With her hotly anticipated third instalment, Bridget Jones: Mad About the Boy, Fielding introduces us to a whole new enticing phase of Bridget’s life set in contemporary London, including the challenges of maintaining sex appeal as the years roll by and the nightmare of drunken texting, the skinny jean, the disastrous email cc, total lack of twitter followers, and TVs that need 90 buttons and three remotes to simply turn on.
An uproariously funny novel of modern life, Bridget Jones: Mad About the Boy is a triumphant return of our favourite Everywoman.
The Best Man, by Diane Blacklock. Published by Macmillan Australia, RRP $29.99
Is the Best Man always the Right Man? With American fiancé, Henry Darrow, publicist Madeleine has at last found the yin to her yang – or whichever way round it is. The calm to her storm, the stillness to her constant motion. Balance.
Her boss, Liv, had to be talked into marriage, which predictably ended in divorce. She’s happy for Madeleine, but Liv is firmly of the opinion that she and her twins are better off alone. However, when Madeleine meets Aiden, Henry’s choice for best man, and Liv has a spontaneous chat with a stranger, the settled lives these women thought they had finally achieved are thrown into chaos. Aiden brings secrets with him and starts to unravel some of Madeleine’s. Liv’s growing relationship conjures up possibilities she thought she’d shut away forever. May the best man win.

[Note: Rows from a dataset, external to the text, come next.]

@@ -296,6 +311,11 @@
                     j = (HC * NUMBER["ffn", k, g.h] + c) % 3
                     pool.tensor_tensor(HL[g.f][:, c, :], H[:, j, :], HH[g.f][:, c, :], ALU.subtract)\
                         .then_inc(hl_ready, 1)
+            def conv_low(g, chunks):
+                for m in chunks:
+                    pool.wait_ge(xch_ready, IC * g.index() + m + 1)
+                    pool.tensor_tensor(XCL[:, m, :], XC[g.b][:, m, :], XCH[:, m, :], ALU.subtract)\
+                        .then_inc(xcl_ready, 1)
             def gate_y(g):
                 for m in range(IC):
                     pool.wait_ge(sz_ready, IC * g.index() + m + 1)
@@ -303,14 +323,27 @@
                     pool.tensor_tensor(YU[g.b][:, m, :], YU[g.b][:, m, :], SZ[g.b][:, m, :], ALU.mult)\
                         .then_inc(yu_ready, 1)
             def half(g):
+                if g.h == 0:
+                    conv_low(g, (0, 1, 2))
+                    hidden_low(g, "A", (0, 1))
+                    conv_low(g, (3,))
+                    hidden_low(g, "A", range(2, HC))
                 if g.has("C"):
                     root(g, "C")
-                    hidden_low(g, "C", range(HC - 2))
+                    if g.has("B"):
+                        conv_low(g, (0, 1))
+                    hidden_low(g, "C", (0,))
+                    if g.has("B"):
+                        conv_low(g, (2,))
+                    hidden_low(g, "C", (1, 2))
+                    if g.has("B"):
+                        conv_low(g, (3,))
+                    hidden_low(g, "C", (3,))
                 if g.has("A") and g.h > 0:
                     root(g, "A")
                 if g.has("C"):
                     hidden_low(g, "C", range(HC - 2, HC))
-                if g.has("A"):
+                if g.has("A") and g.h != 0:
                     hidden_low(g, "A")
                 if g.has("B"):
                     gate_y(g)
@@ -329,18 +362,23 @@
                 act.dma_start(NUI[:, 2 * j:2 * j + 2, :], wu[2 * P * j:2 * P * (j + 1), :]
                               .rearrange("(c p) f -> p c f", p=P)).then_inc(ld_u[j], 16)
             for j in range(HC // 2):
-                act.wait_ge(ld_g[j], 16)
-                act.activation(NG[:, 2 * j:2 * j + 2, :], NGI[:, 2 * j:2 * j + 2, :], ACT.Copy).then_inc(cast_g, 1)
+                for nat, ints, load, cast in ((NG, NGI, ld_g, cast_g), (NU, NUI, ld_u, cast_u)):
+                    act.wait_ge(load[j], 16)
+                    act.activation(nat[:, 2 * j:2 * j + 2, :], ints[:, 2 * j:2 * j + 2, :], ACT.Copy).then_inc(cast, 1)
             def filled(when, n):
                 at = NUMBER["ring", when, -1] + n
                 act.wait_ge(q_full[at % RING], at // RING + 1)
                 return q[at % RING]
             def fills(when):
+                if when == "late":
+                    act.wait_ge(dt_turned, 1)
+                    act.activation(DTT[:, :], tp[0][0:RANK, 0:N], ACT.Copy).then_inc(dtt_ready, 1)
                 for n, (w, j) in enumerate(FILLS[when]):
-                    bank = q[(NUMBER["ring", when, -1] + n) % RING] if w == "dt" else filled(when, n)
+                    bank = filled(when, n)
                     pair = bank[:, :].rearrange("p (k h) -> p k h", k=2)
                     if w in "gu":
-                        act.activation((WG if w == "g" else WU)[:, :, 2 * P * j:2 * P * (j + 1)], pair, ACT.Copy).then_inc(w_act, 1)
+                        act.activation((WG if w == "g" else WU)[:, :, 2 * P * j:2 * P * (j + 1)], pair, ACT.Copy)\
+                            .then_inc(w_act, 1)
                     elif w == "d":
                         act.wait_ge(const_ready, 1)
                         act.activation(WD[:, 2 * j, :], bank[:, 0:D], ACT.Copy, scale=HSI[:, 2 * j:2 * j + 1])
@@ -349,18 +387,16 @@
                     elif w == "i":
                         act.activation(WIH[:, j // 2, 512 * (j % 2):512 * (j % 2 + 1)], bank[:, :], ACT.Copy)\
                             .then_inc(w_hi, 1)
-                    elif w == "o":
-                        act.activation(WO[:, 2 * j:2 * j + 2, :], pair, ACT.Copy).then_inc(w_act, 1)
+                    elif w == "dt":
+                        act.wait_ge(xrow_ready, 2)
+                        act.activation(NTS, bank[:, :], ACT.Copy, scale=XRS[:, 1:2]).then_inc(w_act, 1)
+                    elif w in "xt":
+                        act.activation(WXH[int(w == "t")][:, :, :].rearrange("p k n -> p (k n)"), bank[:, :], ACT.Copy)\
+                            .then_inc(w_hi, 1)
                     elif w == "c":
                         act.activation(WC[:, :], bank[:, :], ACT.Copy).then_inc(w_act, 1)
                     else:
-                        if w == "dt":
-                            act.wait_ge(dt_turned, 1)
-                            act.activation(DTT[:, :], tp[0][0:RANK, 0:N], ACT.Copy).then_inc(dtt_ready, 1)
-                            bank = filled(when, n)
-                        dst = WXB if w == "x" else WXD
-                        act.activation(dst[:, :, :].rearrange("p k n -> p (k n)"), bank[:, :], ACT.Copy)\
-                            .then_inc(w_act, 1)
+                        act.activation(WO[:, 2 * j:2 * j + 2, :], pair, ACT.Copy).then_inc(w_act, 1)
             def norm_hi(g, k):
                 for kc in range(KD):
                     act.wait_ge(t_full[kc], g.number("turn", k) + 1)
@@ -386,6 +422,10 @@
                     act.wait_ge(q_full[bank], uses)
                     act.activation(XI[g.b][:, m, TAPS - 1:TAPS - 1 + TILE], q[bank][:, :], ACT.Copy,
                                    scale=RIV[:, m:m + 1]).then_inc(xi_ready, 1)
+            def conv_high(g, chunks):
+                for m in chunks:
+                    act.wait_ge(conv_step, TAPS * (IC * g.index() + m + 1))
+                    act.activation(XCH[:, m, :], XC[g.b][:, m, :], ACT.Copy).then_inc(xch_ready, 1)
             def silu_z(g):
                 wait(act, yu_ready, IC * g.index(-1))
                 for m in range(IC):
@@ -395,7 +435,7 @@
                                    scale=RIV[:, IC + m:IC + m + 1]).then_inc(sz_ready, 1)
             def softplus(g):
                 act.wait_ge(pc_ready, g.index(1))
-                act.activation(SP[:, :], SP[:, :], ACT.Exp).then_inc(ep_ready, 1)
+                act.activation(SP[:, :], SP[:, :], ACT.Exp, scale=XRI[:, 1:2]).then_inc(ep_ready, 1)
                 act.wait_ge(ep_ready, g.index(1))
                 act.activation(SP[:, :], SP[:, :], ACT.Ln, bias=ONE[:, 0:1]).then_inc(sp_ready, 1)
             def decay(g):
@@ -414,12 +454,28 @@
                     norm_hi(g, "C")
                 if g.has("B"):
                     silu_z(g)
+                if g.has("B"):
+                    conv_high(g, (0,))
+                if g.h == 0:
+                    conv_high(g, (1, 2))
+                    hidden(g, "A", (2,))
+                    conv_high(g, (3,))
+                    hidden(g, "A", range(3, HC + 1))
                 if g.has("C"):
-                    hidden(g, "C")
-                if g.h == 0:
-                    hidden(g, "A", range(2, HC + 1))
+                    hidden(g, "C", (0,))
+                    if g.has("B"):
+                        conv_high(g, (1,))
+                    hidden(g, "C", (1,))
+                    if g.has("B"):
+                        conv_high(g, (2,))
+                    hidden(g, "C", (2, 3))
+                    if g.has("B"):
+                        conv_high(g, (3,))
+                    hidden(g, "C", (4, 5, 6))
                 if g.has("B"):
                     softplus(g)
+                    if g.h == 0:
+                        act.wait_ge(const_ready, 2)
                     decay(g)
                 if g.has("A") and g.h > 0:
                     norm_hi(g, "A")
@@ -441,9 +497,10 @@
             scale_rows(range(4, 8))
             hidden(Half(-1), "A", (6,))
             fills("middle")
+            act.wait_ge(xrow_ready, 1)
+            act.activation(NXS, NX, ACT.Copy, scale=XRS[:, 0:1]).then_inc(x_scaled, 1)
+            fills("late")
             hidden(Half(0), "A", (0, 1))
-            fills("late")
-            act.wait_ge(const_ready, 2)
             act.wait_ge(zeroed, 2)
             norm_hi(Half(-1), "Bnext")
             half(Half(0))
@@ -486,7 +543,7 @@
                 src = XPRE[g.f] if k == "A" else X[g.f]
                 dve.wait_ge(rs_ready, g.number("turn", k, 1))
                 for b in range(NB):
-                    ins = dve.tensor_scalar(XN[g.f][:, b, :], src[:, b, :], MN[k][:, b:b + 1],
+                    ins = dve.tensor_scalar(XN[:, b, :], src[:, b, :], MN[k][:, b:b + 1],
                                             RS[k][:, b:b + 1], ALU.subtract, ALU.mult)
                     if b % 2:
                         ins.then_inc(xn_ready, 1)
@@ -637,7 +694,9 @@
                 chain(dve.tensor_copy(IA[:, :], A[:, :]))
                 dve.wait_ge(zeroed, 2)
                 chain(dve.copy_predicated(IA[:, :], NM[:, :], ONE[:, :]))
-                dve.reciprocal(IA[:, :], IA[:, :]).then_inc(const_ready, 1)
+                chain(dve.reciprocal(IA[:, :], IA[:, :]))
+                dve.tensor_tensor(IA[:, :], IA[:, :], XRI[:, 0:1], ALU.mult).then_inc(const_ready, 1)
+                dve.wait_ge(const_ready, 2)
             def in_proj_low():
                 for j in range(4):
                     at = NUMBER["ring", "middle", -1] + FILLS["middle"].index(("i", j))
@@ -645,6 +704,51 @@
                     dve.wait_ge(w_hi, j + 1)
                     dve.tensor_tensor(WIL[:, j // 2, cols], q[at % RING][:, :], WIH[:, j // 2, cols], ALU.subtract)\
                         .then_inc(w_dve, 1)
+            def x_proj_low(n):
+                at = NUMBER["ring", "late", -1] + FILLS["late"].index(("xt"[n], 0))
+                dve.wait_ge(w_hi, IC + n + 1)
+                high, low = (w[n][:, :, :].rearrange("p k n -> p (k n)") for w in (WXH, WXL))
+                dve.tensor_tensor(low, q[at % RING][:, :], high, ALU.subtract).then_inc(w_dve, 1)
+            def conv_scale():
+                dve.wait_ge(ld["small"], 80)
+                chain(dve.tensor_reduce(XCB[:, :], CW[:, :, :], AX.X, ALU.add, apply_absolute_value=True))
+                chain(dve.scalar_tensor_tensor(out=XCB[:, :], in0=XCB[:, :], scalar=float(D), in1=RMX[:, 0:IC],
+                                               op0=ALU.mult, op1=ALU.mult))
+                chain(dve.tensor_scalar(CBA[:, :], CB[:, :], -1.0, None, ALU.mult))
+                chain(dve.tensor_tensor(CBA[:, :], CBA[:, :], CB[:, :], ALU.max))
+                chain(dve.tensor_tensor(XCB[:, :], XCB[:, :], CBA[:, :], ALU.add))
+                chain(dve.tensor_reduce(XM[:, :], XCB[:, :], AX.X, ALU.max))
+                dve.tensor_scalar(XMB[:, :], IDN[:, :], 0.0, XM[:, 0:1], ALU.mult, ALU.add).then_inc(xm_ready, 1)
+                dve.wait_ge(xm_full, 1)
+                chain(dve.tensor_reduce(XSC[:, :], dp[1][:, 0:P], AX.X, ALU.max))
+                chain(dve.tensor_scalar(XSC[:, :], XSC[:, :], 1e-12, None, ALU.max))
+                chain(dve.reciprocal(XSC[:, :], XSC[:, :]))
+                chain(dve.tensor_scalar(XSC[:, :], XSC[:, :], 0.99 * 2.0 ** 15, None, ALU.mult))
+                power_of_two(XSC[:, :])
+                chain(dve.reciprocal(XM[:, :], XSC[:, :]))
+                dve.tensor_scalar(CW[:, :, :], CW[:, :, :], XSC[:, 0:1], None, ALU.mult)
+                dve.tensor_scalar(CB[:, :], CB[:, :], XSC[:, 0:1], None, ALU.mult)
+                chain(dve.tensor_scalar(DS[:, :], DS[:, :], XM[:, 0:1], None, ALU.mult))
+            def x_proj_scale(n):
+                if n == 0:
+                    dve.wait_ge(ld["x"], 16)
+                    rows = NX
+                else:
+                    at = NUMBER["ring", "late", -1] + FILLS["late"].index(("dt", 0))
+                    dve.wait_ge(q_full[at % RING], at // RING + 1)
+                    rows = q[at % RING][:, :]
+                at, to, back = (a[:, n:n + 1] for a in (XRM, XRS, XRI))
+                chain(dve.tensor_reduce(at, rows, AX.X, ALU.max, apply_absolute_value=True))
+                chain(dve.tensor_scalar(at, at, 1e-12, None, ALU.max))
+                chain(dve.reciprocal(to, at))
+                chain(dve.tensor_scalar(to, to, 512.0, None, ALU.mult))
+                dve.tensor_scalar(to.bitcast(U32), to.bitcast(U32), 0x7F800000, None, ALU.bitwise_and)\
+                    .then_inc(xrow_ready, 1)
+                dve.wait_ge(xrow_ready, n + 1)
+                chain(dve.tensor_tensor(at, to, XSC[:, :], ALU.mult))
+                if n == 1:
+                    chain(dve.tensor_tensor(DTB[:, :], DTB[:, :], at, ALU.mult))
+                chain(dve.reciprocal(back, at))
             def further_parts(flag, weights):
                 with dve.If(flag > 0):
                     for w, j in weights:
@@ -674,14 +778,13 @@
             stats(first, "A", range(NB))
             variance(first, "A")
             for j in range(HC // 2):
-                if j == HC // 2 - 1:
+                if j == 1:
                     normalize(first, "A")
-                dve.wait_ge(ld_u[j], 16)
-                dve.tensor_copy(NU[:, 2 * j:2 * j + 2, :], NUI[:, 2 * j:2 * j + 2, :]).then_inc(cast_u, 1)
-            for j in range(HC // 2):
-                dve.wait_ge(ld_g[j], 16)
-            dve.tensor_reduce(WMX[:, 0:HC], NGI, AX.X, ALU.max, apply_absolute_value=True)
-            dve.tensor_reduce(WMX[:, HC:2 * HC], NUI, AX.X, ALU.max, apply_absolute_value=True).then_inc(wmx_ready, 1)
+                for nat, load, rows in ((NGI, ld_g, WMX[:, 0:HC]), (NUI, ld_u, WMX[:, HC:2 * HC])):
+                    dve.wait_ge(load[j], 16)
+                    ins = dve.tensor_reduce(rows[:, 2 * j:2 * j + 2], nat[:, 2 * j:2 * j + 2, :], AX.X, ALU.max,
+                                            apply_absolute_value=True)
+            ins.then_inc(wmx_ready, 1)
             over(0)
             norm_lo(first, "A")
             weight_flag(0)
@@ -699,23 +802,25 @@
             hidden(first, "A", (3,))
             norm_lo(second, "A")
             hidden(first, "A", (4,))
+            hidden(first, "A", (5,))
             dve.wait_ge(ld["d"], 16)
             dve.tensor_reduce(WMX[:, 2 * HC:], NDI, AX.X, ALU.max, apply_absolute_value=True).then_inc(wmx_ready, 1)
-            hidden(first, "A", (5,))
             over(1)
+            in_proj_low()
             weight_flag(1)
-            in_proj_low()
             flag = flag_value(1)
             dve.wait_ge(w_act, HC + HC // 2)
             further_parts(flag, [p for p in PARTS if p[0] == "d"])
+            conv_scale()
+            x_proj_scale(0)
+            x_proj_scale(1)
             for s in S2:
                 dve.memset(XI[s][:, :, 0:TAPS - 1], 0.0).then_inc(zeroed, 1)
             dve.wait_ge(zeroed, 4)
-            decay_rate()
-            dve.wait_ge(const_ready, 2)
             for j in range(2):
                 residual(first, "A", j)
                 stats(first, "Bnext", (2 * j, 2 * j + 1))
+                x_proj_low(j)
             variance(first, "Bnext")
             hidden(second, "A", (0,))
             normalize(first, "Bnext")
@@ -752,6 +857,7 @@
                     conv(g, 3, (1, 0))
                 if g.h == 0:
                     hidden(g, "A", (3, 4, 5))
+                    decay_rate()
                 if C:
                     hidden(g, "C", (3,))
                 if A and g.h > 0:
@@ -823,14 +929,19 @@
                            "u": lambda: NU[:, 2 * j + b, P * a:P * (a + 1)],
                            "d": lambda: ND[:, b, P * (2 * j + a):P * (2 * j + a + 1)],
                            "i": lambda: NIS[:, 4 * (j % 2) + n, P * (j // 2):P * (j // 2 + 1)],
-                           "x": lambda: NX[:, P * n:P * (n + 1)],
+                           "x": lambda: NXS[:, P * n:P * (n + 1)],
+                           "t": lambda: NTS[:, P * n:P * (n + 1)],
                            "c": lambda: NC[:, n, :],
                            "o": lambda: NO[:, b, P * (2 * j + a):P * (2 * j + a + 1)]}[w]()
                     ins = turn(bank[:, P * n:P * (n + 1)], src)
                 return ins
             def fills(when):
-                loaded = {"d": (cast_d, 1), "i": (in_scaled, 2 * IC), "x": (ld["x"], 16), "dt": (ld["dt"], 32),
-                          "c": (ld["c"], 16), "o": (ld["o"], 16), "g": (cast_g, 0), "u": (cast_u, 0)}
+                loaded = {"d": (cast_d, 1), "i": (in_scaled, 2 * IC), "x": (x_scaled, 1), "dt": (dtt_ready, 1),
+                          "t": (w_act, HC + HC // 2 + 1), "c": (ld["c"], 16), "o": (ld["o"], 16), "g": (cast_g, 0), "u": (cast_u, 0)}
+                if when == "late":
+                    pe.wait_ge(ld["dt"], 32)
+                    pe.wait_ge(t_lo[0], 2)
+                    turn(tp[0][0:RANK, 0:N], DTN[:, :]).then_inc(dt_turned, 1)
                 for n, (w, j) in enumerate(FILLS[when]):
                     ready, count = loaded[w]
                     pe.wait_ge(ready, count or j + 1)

Sunset Ridge, By Nicole Alexander. Published by Random House, RRP $32.95
Nicole Alexander’s new bestseller is an epic historical novel that takes three brothers from the drought-stricken outback of Queensland to the horror of the trenches in World War One.
They went to war and fought for love …Although Madeleine has grown up in the shadow of her grandfather, the renowned artist David Harrow, she knows little about him. For David died long before she was born, and his paintings sold off to save the family property, Sunset Ridge. Now, decades on, with the possibility of a retrospective of David’s work, Madeleine races to unravel the remarkable life of her grandfather, a veteran of the Great War, unaware that his legacy extends far beyond the boundaries of the family property…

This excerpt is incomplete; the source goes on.